Recently my POTS and IBS have both flared up. My POTS is the worst it’s ever been, and my IBS is certainly in a bad place too, though maybe not at its worst. With these major health challenges I have needed to practice reframing a lot. In many ways I’ve had to reframe my whole life, at least in the short term, since my life is so much different right now than it has ever been. I wanted to share some examples of how this has played out during this flare.


I wrote in a recent blog post about how my POTS and anxiety play into one another and escalate. My first goal was to work on stopping that escalation. Before focusing on the mental side of that problem I spoke with several of my doctors to make sure there wasn’t anything new or alarming going on with my health. Anxiety can be a helpful way for your body to let you know that something is wrong, so I don’t like to dismiss it too quickly, in case it is telling me something important. In this case my doctors and I determined that my anxiety was most likely just telling me that my POTS was bad, albeit in a very loud voice. So then I felt comfortable putting my efforts towards calming my mental state.
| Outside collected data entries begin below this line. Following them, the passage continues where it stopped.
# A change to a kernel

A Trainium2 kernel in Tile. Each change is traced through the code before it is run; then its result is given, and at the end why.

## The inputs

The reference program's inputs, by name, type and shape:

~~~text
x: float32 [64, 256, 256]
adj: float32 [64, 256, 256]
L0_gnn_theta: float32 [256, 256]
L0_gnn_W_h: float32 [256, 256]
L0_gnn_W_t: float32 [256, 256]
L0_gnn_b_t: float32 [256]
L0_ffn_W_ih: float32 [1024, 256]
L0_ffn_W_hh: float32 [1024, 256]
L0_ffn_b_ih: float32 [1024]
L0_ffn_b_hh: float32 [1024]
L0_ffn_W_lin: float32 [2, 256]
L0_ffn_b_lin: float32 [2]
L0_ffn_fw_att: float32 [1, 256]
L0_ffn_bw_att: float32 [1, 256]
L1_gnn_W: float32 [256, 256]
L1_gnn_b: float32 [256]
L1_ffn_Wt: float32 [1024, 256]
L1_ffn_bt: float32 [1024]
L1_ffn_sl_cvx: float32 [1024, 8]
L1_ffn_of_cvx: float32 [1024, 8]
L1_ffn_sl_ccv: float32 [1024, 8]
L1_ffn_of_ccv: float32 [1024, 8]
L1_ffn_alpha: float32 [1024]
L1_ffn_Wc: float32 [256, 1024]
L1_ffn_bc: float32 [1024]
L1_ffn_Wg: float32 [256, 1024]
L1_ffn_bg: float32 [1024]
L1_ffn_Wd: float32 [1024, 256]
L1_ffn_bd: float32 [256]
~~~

One of the things causing heightened anxiety was that my heart rate would jump up by as much as 50 beats per minute anytime I stood up. This isn’t drastically out of the ordinary for a POTS patient but with my medications and lifestyle changes my heart rate typically only goes up about 20 beats per minute so it was a significant and noticeable worsening of symptoms. A sudden increase in heart rate feels a whole lot like an anxiety attack to me. It took a few days for me to realize that an elevated heart rate is also indicative of exercise. That might sound obvious but to me it was a bit of a revelation. So I reframed what was happening in my body when I stood up from ‘anxiety’ to ‘exercise.’ After all, exercise is not to be feared. In fact it is encouraged. Now when I stand up I’m working for my future rather than suffering from anxiety in my present. Those two things are worlds apart.


Another thing I noticed was that I was dreading getting out of bed in the morning. I found myself thinking, “It’s all downhill from here, this is the best I’m going to feel all day.” Unsurprisingly, that fatalistic mindset was not helpful. I was able to make some lifestyle modifications to make getting out of bed easier, like keeping a change of clothes (including my compression socks) next to my bed so I could change before standing up, and keeping my morning meds nearby so they could kick in before I got up. But I also needed to reframe my thought patterns. When I would experience the negative thoughts that I outlined above I would force myself to step back and try again. I reminded myself that I would feel differently once I got up, but it wouldn’t all be bad. I allowed that sometimes I might feel awful but that those minutes would pass and I’d be able to feel lots of other ways too. I’m not going for any toxic positivity here, just trying for a more balanced and realistic view. I will feel many things throughout the course of a day. Some of them will be positive and some negative. That’s just called being human.


The last example I want to talk about is a bit more overarching. Over the past few weeks of this flare I’ve found myself having good and bad days, and I thought of them as such. I recently realized that by calling them ‘good’ and ‘bad’ I was assigning them unnecessary and unhelpful value. Particularly the ‘bad’ days. I decided that ‘hard’ days was a much more appropriate name. You see, on hard days I am not doing anything badly. I didn’t screw anything up or make bad decisions. It’s just that progress is not linear. Some days are going to be more challenging than others and that is totally normal. No value statements needed.


I plan to continue to actively reframe my thought patterns as I move forward, especially on the hard days.